If Mark Webber does in fact go to Porsche’s new LMP1 program for 2014 as is rumored, there’s several domino effects from a Formula One standpoint.
The obvious is the situation at Red Bull. My colleague Luke Smith penned a piece a little while back on potential replacements, and certainly Daniel Ricciardo did himself no harm this weekend with his best career weekend of qualifying and finishing seventh in the Scuderia Toro Rosso in China.
Red Bull has to wonder whether either of its Toro Rosso prospects, Ricciardo or Jean-Eric Vergne, is worthy of the jump to the main team, but this is as good a time as any for it to happen. This is Toro Rosso’s eighth season since Red Bull bought Minardi at the end of the 2005 championship, and only Sebastian Vettel has made the jump from an STR to a Red Bull race seat. Vitantonio Liuzzi went the other way from 2005 to 2006, when he made a handful of starts in Red Bull’s first season, and then raced two full years at STR.

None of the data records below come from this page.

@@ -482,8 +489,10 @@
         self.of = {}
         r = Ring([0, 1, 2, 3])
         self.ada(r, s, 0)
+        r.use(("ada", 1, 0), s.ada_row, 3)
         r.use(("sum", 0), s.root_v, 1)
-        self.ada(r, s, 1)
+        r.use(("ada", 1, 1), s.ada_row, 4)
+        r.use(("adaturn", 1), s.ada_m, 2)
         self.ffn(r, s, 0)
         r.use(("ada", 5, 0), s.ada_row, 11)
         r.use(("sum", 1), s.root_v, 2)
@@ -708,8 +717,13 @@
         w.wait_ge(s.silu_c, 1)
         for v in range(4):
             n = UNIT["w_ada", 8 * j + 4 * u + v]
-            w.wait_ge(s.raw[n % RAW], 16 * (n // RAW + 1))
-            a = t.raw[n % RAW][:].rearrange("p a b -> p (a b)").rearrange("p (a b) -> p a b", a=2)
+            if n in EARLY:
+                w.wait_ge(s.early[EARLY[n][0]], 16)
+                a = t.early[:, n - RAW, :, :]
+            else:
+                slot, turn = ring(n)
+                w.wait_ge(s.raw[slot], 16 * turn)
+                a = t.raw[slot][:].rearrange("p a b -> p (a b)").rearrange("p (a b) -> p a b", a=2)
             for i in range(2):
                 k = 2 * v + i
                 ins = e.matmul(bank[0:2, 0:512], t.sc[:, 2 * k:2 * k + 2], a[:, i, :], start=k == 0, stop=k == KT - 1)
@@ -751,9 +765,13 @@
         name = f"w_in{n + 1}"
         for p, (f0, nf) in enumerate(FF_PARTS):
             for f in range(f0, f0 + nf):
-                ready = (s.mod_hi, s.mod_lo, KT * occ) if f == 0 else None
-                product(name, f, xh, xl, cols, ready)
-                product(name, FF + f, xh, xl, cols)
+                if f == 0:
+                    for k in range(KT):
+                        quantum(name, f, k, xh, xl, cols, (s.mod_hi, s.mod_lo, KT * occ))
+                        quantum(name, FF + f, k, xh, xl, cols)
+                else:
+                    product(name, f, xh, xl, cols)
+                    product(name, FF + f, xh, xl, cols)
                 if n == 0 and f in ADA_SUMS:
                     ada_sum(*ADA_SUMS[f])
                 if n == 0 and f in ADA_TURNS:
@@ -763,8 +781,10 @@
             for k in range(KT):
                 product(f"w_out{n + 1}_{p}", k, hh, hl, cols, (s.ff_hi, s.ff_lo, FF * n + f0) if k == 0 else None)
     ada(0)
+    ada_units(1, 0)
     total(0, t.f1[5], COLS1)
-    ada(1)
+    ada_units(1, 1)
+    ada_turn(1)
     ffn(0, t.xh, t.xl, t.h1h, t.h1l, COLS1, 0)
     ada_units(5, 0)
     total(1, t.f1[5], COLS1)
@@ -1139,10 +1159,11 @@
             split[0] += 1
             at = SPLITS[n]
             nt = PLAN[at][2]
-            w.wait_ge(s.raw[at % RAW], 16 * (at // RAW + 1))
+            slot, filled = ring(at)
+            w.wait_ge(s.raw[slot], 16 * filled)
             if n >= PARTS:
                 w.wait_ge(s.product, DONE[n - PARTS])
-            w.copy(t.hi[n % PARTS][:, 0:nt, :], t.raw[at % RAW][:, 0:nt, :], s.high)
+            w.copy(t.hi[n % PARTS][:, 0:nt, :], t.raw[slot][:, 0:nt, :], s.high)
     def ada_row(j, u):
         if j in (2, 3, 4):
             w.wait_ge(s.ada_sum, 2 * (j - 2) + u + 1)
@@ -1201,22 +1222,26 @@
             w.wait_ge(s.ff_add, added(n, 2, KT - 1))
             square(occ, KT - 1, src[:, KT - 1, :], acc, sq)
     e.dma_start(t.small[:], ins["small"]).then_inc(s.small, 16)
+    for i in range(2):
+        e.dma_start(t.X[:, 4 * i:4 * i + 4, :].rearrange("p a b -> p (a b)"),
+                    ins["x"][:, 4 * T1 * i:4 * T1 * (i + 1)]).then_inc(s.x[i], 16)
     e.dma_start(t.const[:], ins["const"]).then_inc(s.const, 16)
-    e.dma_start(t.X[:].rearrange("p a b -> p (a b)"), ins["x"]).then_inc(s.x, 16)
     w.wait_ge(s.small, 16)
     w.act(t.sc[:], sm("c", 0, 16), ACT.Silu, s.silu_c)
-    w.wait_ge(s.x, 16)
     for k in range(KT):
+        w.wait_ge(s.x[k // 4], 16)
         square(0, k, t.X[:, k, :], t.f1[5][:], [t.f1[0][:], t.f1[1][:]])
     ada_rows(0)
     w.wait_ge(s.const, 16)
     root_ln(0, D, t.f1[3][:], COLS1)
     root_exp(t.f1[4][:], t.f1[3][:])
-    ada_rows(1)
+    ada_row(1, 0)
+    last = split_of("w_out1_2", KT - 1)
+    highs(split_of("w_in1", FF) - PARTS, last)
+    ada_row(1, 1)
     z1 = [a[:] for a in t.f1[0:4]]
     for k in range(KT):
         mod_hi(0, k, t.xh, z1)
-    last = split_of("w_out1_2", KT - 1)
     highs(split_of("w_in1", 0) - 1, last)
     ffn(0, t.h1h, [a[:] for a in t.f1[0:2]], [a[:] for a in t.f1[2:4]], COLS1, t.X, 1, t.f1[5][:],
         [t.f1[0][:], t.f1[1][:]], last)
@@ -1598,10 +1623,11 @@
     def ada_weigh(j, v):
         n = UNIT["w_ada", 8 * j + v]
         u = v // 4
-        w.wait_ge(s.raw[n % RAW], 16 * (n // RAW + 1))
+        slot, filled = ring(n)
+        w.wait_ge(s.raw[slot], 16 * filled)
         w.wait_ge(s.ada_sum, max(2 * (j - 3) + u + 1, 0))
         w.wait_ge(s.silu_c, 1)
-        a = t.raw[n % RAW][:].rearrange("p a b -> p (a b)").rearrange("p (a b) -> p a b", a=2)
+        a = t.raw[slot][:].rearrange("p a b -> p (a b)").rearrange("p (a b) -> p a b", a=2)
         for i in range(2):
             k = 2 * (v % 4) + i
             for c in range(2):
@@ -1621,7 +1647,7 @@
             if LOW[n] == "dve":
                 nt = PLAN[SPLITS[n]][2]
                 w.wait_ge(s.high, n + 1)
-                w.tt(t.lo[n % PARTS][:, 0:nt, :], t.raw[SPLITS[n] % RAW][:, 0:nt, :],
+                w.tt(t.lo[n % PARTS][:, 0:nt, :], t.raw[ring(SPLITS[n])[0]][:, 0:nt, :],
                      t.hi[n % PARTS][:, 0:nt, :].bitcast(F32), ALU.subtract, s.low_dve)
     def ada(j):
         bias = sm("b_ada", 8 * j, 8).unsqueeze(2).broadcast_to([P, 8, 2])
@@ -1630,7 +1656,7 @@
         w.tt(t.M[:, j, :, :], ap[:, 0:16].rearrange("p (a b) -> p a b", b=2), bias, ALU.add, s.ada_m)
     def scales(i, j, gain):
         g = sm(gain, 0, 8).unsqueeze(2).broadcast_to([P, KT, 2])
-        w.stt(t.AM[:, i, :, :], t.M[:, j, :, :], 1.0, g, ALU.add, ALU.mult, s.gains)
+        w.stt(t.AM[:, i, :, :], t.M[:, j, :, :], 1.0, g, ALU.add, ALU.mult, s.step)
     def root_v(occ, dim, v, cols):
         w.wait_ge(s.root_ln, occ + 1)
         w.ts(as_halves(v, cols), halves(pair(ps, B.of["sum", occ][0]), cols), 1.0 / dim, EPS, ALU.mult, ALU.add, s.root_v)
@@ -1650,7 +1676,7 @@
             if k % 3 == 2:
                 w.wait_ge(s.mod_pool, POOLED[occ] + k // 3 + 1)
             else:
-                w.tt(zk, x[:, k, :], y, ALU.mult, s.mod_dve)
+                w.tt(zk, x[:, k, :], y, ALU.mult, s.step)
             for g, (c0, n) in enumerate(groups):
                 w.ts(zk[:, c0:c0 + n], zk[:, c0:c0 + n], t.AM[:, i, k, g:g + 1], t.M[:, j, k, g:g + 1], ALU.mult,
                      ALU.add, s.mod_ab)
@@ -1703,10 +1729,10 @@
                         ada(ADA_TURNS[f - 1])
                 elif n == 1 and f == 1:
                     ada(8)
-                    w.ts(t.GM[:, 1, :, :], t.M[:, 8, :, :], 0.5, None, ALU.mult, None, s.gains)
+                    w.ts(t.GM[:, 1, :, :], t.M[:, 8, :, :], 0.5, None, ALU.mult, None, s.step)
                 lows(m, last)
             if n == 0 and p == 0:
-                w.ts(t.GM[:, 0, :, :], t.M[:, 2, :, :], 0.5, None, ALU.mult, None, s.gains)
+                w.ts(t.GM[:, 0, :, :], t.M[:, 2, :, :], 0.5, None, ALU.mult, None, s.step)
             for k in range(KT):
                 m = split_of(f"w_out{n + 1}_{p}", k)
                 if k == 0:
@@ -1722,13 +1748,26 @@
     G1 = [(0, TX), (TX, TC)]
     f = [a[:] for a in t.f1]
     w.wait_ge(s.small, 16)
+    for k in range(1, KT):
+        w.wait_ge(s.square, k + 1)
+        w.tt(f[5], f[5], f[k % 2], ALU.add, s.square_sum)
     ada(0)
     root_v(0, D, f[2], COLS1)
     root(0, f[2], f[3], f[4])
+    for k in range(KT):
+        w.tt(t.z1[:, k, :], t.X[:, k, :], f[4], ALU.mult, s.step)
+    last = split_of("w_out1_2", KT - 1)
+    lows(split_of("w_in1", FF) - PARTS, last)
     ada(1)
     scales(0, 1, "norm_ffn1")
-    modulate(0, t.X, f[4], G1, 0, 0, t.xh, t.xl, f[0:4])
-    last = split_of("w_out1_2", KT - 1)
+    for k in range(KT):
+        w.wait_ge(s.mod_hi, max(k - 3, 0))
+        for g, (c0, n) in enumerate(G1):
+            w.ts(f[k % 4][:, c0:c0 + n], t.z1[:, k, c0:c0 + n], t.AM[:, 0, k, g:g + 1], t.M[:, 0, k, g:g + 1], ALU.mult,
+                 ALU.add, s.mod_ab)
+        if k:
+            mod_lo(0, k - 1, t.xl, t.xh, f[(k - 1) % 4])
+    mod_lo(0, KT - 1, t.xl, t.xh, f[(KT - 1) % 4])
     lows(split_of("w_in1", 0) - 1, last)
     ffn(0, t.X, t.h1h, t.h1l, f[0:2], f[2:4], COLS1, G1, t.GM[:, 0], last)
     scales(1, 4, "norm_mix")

Red Bull’s top junior prospect, and its reserve driver in China this past weekend, Antonio Felix da Costa, is also a contender. That could happen more realistically if da Costa makes his Grand Prix debut later this year. Red Bull, you’d think, would want to see da Costa in a partial season race situation – a la Ricciardo at HRT in 2011 – before making a decision on where to place him in 2014.
Webber would join a list of ex-F1 drivers now racing in the WEC. Just this weekend at Silverstone, the list included Allan McNish, Alex Wurz, Anthony Davidson, Sebastien Buemi, Stephane Sarrazin, Nick Heidfeld, Antonio Pizzonia, Vitantonio Liuzzi, Gianmaria Bruni, Giancarlo Fisichella, Kamui Kobayashi, Pedro Lamy and Bruno Senna. McNish (LMP1), Pizzonia (LMP2) and Senna (GTE Pro) all won their respective classes.